Furthermore, a recent study by Ranjbar et al. in Iran showed that the prevalence of alcohol use during pregnancy was higher in mothers of children with physical abnormalities than in mothers with healthy children (12). This study did not investigate whether or not it was FASD-related retardation, and no other study in Iran investigated this subject. However, available data show that alcohol consumption by Iranian women of childbearing age is increasing (13). Therefore, if preventive policies are not considered, the healthcare system might face ethanol-related neonatal defects, such as FASDs, in the near future that could have been previously prevented.

It is critical that prenatal and other healthcare providers communicate an evidence-based and transparent awareness to women about the risks of ethanol drinking during pregnancy, such as FASDs. Physicians should inform all women to avoid any amount of ethanol throughout pregnancy and when to decide to become pregnant, emphasizing the benefits to maternal and neonatal well-being and health. Education can come from various sources, including government guidelines, health organizations, media, and premarital education programs.

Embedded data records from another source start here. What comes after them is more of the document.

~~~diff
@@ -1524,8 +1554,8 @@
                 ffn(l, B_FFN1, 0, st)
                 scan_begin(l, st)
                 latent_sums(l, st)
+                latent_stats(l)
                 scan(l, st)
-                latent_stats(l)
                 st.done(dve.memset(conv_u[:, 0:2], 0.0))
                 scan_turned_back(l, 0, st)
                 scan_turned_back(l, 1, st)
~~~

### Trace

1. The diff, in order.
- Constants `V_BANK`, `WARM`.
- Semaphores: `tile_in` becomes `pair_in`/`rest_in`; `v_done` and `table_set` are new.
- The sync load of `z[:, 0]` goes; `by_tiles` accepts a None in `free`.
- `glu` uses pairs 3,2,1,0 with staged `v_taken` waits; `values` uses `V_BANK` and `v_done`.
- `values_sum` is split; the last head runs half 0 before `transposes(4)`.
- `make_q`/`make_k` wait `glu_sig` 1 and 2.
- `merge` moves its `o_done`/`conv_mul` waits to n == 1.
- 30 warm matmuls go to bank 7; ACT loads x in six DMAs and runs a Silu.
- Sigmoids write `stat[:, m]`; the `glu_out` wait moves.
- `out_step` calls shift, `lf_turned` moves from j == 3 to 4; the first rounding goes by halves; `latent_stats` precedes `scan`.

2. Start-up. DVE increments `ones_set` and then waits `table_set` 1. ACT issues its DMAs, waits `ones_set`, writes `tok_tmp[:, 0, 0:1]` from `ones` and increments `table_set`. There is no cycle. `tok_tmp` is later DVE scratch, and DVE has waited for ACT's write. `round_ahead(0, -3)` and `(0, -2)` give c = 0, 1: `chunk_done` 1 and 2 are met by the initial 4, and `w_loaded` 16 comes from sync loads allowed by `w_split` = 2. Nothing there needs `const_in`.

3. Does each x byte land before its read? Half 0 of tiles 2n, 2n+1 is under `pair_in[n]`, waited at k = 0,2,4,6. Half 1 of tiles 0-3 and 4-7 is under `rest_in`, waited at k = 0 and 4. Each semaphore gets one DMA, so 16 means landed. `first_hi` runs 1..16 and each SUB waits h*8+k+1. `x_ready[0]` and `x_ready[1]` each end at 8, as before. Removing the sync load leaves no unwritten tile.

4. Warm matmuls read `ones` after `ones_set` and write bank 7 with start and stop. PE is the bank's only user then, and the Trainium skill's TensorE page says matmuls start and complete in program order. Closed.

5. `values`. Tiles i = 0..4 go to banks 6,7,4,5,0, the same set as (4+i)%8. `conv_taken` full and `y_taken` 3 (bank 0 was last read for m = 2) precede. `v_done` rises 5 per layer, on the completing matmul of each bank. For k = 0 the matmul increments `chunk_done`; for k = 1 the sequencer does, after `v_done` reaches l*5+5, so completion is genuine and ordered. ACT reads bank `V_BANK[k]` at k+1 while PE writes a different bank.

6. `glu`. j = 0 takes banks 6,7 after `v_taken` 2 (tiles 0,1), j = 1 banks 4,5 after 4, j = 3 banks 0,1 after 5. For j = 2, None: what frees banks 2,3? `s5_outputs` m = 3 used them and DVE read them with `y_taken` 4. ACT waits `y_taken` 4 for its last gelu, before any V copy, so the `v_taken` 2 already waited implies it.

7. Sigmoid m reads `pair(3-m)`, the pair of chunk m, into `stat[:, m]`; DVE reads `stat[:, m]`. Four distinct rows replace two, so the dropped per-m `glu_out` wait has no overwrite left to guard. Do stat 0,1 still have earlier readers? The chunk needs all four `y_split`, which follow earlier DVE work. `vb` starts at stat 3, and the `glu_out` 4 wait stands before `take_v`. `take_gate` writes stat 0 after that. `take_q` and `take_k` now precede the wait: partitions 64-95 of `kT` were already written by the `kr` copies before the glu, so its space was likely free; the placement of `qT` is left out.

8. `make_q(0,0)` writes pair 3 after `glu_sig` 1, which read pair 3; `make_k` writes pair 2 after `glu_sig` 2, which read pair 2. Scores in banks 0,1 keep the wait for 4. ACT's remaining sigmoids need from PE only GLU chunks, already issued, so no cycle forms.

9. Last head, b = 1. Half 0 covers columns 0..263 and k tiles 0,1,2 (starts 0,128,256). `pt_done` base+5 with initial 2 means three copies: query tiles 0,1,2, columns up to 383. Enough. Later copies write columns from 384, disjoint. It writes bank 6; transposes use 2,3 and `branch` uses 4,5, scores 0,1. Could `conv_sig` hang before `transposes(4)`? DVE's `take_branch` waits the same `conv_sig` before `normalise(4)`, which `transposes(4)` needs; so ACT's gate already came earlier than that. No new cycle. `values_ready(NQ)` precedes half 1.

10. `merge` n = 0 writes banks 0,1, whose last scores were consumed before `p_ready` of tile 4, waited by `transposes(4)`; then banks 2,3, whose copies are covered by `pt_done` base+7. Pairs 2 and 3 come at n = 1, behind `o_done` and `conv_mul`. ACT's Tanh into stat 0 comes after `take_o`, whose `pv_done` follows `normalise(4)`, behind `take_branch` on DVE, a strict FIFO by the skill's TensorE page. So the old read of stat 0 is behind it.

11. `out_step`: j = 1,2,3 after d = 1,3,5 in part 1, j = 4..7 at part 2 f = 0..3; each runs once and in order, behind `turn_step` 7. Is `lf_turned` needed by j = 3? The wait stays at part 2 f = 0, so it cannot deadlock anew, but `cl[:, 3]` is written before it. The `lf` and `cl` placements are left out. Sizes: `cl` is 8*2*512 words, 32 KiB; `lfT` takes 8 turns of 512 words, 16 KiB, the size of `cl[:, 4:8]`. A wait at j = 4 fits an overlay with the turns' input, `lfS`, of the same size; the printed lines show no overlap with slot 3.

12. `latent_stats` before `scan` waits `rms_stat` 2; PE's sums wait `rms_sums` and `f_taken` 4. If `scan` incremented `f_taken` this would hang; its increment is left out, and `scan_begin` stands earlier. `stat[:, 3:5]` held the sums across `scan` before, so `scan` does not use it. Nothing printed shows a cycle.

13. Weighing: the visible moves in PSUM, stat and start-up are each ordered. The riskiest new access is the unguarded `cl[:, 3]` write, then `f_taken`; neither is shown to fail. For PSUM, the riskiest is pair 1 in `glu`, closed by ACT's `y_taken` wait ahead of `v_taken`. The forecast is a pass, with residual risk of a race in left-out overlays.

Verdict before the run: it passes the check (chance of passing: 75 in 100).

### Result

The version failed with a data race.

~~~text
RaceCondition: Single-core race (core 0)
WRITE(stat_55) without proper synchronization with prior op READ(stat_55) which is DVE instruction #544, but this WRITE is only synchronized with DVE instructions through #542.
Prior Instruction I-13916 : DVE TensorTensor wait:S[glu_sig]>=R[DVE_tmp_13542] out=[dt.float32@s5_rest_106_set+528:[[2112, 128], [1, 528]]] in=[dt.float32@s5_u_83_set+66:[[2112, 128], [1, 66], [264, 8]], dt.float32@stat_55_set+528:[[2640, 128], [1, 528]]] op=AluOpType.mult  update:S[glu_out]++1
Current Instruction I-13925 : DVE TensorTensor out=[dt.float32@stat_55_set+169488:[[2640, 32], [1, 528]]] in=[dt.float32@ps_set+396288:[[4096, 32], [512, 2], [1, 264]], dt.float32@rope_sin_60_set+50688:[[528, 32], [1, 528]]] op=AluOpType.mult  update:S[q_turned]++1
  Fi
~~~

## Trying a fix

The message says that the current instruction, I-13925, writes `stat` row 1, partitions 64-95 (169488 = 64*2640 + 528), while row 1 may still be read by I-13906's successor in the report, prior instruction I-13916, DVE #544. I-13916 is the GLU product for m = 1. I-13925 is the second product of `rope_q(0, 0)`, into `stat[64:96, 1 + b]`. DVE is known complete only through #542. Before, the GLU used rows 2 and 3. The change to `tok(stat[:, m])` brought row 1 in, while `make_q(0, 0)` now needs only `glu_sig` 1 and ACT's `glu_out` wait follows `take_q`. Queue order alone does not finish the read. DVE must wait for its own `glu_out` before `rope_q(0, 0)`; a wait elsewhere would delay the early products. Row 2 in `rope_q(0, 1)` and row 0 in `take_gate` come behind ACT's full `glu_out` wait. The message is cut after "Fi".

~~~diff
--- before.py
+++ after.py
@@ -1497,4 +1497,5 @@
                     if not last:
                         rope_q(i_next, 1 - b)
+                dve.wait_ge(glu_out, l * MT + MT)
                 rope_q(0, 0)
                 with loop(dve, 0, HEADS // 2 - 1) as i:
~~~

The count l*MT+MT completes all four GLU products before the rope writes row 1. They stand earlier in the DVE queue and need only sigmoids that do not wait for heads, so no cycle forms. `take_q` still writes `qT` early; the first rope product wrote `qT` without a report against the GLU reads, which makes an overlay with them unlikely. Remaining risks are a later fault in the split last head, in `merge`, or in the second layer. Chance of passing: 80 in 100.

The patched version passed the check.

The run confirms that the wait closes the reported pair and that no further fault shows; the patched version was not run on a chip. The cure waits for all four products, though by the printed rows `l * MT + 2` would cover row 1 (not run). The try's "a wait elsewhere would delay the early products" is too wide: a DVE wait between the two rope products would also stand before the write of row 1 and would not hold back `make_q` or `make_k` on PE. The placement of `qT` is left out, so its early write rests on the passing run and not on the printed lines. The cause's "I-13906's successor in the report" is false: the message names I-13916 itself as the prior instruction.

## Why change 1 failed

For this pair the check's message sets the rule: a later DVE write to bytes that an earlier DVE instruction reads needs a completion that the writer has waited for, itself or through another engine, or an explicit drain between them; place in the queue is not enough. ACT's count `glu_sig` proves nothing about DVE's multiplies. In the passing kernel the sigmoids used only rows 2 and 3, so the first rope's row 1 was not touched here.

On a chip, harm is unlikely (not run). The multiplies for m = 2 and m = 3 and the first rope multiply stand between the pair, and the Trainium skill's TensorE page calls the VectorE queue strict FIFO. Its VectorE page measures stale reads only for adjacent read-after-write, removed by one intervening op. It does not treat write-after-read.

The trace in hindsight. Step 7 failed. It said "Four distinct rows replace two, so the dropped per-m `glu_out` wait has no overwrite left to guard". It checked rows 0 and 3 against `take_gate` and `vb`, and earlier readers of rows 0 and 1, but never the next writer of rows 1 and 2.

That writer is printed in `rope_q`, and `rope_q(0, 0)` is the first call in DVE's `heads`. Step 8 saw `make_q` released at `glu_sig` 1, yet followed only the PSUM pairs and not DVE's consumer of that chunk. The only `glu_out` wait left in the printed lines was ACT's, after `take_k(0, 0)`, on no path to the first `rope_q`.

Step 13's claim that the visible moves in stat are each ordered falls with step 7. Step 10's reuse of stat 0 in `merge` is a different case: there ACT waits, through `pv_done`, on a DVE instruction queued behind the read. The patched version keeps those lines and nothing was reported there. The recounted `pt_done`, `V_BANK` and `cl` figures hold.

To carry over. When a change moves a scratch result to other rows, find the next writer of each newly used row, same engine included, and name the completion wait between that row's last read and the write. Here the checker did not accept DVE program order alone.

Additionally, detecting cases of ethanol use is paramount to improving maternal and neonatal health and preventing FASD cases. Screening is an effective population-based policy to reduce harmful ethanol consumption worldwide (14) and can be implemented in Iran. During each pregnancy, prenatal care providers can use ethanol screening programs and methods in their clinical care to detect prenatal alcohol exposure and reduce associated harm. To date, there have been no studies or even case reports of fetal alcohol syndrome in Iran. This letter is the first one written about fetal alcohol syndrome in Iran. The purpose of this letter was to inform and alert and make the proposal to be accepted. With this letter, the authors would like to be heard by health policymakers. The authors also would like to express their concern as health professionals about the potential risk of ethanol-related outbreaks due to clandestine alcohol use during pregnancy.